YOUR ASSIGNMENT:
Report all lines from the entries below in which "share" appears.

Stored items:
>>>>>
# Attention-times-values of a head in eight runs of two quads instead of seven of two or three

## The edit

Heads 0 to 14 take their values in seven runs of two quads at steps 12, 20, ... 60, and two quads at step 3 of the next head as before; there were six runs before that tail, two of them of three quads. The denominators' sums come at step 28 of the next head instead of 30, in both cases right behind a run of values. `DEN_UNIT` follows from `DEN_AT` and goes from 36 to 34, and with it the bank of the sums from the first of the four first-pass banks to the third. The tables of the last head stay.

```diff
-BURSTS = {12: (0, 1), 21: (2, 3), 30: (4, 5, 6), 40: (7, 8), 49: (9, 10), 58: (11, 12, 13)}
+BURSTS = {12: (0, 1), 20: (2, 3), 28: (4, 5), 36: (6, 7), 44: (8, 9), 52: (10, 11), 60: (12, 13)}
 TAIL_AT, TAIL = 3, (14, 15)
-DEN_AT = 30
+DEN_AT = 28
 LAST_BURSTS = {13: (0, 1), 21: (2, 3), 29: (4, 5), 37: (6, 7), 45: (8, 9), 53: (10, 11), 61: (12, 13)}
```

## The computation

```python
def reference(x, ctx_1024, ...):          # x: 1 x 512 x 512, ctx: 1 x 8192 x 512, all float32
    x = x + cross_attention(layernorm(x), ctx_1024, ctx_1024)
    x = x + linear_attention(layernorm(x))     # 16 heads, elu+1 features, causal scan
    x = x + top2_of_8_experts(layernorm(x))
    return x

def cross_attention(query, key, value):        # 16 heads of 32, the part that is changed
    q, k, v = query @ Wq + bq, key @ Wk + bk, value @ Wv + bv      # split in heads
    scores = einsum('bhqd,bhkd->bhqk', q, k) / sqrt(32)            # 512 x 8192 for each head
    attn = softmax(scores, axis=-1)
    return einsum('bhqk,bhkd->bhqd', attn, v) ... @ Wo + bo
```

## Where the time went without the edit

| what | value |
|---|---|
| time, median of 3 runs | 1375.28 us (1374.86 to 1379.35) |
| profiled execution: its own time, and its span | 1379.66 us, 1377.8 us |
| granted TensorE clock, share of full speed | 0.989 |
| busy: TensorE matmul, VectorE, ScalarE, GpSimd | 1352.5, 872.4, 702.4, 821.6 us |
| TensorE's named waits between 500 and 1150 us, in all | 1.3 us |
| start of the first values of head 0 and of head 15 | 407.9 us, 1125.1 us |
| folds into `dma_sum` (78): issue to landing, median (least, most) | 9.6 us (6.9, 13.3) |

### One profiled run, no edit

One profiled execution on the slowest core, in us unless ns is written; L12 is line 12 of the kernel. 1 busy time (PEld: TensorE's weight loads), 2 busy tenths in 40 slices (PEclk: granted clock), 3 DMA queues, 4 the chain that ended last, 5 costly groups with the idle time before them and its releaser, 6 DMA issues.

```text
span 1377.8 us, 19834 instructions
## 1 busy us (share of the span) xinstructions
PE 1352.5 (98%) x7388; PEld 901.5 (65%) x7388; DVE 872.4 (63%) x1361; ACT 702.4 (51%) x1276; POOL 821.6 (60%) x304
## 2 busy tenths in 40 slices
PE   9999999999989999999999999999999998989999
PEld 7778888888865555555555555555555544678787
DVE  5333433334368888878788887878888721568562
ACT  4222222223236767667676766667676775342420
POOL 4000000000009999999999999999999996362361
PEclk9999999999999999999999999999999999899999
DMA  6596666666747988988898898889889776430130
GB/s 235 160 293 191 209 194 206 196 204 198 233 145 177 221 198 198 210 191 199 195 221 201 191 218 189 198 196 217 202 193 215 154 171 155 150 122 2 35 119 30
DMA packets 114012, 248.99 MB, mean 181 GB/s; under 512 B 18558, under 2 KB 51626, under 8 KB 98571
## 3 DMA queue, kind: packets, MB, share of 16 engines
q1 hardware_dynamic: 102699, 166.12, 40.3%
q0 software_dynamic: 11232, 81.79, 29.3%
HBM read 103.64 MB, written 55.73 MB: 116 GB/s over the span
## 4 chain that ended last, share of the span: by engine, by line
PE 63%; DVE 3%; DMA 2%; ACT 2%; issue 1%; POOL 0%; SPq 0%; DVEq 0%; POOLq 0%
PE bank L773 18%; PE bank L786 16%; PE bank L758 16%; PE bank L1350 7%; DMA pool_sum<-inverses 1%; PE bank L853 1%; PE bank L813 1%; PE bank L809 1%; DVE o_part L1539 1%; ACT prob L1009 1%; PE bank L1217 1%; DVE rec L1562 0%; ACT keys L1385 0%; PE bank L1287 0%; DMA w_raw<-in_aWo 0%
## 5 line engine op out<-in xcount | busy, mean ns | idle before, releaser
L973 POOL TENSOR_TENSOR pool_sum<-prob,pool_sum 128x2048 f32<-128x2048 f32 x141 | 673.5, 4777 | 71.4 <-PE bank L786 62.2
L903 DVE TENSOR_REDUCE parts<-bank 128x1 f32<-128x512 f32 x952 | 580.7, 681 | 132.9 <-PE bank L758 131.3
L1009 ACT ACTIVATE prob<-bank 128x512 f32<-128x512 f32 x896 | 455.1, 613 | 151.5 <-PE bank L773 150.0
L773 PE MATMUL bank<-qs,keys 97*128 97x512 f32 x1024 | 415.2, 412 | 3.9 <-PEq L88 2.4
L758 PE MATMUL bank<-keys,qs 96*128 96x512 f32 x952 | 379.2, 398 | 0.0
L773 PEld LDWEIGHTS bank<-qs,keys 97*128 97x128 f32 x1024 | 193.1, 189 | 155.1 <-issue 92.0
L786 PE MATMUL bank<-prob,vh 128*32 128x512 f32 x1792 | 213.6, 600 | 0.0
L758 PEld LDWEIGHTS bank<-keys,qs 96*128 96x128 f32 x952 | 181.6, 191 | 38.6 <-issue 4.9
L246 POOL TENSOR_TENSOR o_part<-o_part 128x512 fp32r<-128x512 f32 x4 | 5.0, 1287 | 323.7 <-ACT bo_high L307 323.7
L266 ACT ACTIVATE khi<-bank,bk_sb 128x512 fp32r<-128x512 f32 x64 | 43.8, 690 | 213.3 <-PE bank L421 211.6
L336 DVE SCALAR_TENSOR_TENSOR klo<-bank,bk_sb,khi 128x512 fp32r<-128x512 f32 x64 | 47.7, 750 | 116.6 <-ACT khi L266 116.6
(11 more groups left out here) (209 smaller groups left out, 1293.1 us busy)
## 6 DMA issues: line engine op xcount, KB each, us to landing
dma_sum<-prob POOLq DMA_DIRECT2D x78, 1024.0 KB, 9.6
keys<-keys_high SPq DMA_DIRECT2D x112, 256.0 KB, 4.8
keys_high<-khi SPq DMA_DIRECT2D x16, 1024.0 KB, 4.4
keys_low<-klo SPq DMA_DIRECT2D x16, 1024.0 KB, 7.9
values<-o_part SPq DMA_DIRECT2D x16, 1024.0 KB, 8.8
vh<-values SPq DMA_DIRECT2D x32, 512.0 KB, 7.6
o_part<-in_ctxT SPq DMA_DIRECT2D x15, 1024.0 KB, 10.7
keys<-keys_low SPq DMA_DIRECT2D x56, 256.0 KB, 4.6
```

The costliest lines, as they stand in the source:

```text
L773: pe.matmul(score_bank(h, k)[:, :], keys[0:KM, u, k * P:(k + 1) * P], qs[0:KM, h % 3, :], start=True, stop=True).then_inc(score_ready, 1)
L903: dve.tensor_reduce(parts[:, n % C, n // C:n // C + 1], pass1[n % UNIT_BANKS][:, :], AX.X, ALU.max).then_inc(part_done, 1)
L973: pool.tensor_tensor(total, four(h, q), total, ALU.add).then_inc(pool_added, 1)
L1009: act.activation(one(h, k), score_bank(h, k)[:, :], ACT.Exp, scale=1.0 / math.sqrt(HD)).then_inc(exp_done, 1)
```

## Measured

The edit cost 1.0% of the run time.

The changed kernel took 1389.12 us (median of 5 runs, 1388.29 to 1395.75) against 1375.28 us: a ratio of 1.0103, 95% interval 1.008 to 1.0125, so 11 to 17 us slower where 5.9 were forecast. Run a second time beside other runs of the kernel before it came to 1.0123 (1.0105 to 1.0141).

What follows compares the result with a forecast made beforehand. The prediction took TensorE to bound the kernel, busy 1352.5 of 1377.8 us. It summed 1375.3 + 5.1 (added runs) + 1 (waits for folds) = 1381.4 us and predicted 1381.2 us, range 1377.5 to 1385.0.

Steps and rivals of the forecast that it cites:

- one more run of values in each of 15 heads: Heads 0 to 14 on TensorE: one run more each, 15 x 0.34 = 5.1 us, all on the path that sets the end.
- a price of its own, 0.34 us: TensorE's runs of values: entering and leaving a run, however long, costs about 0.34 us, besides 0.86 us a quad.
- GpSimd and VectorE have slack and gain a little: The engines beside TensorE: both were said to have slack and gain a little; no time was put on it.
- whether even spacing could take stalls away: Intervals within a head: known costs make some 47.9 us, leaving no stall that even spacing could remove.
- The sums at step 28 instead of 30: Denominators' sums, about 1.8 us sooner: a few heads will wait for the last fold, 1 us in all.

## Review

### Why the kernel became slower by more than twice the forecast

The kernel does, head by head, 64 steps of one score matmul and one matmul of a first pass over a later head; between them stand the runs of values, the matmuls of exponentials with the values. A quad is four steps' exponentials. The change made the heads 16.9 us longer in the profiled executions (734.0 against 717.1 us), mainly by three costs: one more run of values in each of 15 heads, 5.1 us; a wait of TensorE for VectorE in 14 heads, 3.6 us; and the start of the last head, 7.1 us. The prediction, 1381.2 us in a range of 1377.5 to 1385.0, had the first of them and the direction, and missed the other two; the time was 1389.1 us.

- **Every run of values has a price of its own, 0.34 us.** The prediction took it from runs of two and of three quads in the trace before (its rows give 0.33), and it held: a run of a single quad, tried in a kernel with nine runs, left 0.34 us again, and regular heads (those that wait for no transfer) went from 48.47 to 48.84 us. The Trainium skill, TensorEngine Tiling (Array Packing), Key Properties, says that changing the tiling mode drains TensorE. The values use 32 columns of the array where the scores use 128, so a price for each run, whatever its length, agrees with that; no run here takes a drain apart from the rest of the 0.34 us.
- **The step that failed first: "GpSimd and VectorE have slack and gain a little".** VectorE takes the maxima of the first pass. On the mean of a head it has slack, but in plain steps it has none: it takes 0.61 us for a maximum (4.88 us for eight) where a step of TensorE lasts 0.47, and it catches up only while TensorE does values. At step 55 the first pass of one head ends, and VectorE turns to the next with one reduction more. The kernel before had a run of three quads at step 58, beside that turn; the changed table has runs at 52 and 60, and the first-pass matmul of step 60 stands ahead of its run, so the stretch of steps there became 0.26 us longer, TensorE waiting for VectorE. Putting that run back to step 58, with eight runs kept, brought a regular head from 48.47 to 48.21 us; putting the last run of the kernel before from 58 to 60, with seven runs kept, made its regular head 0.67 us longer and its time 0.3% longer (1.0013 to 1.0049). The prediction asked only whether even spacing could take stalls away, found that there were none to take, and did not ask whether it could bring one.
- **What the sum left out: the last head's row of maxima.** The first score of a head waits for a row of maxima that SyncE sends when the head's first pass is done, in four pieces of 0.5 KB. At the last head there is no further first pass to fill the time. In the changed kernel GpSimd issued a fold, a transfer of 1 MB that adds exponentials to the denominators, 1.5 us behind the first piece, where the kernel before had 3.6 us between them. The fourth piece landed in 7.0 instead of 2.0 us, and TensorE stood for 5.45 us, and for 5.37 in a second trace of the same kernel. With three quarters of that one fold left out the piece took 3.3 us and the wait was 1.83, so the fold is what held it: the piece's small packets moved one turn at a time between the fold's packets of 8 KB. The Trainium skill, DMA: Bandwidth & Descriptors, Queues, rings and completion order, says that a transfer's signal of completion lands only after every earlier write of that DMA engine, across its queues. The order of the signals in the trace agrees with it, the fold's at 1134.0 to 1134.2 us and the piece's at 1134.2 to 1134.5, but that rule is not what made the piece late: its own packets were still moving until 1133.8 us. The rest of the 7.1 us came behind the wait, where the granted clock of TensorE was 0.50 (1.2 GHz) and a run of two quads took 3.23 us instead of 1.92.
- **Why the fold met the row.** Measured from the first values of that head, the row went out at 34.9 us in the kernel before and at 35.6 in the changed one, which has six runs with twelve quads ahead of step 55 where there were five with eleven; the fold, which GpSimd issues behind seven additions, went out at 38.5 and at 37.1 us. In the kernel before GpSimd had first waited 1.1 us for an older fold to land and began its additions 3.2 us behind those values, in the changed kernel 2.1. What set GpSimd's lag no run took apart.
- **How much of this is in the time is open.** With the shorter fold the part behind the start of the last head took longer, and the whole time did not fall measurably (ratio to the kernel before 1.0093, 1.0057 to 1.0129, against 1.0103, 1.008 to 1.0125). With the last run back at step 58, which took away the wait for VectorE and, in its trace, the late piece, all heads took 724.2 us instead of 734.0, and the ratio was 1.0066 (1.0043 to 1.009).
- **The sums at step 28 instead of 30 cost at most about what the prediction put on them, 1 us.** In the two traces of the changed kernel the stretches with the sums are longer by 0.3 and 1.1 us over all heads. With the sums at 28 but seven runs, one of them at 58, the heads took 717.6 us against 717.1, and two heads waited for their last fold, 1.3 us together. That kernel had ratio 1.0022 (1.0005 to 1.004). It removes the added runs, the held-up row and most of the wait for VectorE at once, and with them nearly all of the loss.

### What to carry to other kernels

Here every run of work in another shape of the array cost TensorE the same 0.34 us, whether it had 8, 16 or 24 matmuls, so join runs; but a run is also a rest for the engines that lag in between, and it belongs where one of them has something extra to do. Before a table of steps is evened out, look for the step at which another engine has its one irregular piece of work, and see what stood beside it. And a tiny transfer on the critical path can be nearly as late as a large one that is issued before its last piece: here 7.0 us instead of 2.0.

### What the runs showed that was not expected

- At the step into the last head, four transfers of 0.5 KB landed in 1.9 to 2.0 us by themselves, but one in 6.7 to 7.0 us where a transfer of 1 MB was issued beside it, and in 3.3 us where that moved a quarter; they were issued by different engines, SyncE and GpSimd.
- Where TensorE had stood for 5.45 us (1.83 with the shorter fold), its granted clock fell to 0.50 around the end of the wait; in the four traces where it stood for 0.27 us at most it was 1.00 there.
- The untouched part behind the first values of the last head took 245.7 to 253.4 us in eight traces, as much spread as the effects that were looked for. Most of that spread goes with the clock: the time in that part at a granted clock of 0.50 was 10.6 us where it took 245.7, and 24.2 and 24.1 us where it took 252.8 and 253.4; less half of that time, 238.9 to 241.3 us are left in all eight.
<<<<<
TASK RESPONSE:
| granted TensorE clock, share of full speed | 0.989 |
## 1 busy us (share of the span) xinstructions
## 3 DMA queue, kind: packets, MB, share of 16 engines
## 4 chain that ended last, share of the span: by engine, by line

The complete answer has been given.